--- Task objective ---
In the records below, find each line holding the word "MATMUL" and copy it.

Saved entries
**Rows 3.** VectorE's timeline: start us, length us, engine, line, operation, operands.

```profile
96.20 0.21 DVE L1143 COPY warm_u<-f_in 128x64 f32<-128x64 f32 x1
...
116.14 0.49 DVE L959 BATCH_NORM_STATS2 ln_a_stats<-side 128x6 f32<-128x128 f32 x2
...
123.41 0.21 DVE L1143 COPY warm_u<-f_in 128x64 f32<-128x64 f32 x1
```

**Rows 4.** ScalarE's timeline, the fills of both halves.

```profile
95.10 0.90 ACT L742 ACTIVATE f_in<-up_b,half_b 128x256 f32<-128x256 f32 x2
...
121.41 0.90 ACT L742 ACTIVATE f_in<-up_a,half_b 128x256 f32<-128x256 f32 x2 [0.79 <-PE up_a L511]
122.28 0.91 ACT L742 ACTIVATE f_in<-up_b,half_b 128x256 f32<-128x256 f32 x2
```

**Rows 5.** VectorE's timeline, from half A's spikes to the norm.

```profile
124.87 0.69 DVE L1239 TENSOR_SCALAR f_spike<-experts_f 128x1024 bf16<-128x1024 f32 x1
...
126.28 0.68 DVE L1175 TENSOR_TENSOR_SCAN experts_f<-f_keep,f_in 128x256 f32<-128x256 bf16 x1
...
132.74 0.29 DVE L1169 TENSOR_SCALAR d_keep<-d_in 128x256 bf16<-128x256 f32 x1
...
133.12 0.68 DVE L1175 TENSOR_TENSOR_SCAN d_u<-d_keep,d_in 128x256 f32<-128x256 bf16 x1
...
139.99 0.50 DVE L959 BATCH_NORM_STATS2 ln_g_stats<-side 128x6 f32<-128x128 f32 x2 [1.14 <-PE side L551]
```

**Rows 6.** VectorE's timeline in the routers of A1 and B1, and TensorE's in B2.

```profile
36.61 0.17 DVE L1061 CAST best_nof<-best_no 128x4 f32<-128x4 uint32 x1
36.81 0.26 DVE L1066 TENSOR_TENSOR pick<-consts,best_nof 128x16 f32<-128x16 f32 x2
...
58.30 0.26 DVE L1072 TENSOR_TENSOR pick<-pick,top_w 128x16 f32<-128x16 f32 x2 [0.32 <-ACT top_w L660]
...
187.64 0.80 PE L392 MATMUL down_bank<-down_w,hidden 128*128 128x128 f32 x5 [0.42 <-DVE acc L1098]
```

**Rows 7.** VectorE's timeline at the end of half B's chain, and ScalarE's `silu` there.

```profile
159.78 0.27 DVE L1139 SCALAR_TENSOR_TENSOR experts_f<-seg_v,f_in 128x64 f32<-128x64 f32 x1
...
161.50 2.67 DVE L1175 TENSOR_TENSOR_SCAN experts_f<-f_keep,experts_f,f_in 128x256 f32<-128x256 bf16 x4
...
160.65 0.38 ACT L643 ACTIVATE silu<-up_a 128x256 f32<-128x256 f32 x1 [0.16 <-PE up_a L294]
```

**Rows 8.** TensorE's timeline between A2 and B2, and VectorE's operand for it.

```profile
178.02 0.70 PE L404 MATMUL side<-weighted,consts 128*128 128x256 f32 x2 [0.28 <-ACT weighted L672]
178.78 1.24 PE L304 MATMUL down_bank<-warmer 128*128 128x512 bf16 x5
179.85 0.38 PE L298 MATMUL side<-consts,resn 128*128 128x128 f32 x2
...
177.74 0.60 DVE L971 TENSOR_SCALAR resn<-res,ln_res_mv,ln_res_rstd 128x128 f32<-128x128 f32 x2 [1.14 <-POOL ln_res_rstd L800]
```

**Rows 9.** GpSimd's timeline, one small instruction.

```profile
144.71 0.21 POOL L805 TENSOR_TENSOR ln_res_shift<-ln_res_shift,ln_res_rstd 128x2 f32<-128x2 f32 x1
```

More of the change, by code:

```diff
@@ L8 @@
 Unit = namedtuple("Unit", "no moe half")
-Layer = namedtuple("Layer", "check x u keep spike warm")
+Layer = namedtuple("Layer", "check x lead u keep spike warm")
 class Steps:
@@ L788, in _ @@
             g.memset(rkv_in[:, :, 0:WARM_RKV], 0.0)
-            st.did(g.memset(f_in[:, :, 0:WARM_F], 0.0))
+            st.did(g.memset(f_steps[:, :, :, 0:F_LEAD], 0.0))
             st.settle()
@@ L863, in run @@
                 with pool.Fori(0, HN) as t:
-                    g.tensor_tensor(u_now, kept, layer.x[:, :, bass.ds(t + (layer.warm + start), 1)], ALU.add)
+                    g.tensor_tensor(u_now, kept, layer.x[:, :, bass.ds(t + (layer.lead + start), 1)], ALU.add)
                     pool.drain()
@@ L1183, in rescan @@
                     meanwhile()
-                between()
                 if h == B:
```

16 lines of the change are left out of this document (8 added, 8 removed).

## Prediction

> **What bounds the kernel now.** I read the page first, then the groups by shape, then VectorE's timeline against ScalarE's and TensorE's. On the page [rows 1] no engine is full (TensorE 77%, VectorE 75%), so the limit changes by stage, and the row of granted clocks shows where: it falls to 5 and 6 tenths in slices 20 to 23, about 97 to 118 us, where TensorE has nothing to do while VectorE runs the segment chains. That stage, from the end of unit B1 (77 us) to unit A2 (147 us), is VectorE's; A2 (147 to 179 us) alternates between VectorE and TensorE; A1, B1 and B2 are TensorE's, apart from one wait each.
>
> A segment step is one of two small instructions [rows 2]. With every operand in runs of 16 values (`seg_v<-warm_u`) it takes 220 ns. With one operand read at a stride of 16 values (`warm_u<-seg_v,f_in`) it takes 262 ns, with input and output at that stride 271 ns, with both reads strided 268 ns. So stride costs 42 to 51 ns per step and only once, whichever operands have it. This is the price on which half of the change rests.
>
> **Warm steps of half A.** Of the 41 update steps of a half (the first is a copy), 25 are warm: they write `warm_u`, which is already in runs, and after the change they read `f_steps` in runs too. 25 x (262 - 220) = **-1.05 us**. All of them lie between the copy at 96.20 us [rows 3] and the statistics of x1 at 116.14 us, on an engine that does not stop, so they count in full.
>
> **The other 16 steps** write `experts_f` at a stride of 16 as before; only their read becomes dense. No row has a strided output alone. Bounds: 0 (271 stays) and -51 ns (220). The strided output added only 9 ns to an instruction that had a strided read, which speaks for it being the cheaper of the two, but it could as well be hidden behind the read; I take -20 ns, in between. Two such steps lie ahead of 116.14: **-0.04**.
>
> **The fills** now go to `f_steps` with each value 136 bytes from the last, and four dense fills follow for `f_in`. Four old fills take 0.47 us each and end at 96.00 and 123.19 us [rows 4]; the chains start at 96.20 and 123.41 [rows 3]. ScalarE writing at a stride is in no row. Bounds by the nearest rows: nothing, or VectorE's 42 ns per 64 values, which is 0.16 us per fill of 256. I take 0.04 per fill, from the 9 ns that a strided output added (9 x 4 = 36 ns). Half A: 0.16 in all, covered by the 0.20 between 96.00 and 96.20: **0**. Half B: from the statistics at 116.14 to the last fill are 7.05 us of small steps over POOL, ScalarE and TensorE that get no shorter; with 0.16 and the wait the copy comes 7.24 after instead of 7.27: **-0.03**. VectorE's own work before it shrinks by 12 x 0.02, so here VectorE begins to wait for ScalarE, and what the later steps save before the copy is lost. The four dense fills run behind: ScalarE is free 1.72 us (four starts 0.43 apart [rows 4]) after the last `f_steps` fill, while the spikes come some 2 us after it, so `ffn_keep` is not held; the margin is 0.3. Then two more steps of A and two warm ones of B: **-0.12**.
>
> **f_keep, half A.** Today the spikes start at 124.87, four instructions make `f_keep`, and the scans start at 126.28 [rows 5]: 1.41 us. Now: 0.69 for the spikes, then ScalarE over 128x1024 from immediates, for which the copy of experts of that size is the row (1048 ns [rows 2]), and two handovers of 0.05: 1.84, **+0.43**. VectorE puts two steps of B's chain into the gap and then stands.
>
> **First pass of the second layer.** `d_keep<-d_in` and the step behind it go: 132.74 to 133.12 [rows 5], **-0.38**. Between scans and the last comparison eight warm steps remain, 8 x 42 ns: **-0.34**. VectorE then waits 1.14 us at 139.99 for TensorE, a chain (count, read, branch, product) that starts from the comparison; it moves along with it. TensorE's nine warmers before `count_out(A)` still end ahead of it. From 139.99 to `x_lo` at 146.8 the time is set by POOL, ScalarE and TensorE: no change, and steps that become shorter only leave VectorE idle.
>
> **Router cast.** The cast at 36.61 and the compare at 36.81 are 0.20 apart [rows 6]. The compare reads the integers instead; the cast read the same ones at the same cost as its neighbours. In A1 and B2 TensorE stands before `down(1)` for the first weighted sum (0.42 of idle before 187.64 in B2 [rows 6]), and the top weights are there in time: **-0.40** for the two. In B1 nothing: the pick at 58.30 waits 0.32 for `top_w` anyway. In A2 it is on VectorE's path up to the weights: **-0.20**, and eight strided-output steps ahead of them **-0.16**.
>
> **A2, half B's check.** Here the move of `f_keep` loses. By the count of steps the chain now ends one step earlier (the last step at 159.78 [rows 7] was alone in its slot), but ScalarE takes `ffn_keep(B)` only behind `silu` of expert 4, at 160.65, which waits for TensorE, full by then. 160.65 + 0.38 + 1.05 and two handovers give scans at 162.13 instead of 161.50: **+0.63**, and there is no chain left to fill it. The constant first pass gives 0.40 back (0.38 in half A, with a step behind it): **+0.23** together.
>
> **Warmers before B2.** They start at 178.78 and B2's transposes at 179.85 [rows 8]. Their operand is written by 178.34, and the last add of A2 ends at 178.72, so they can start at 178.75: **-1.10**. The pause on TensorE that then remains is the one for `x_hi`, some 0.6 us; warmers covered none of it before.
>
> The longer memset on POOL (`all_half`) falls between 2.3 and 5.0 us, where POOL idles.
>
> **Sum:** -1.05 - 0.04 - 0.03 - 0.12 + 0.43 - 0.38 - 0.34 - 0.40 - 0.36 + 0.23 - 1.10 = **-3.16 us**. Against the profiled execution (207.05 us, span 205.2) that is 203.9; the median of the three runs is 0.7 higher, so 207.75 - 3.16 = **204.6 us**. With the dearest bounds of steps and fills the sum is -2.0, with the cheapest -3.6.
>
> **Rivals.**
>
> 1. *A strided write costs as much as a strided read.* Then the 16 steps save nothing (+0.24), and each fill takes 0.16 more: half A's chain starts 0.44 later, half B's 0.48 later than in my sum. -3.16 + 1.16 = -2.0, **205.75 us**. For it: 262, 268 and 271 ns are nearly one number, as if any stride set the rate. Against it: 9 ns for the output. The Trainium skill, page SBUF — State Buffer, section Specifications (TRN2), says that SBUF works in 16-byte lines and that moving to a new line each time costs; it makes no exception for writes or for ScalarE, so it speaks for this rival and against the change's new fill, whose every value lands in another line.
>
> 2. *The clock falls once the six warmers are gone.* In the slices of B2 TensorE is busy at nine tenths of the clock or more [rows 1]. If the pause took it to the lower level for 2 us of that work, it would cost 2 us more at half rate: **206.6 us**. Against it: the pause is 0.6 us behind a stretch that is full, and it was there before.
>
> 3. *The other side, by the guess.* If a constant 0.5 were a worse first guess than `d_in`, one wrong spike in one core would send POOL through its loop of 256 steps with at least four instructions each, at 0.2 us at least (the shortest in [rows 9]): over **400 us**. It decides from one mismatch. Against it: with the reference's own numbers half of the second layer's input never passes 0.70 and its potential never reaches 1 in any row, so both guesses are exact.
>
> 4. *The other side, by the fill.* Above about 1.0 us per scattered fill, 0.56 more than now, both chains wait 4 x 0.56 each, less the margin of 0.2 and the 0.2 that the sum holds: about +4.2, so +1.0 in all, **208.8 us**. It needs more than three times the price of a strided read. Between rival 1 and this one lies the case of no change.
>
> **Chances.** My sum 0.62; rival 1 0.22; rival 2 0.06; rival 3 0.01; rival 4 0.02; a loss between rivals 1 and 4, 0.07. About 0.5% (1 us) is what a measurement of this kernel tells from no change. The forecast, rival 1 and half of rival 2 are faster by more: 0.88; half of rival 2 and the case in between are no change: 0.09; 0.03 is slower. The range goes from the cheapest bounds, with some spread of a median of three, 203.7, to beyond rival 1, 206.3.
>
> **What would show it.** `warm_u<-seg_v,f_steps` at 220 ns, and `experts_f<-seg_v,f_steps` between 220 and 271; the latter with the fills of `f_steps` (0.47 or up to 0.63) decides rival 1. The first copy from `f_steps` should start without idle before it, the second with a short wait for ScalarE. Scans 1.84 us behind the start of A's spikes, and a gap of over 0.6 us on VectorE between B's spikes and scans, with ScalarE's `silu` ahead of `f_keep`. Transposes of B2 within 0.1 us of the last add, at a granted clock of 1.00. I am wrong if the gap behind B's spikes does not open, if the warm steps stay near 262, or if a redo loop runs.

--- Exercise output ---
187.64 0.80 PE L392 MATMUL down_bank<-down_w,hidden 128*128 128x128 f32 x5 [0.42 <-DVE acc L1098]
178.02 0.70 PE L404 MATMUL side<-weighted,consts 128*128 128x256 f32 x2 [0.28 <-ACT weighted L672]
178.78 1.24 PE L304 MATMUL down_bank<-warmer 128*128 128x512 bf16 x5
179.85 0.38 PE L298 MATMUL side<-consts,resn 128*128 128x128 f32 x2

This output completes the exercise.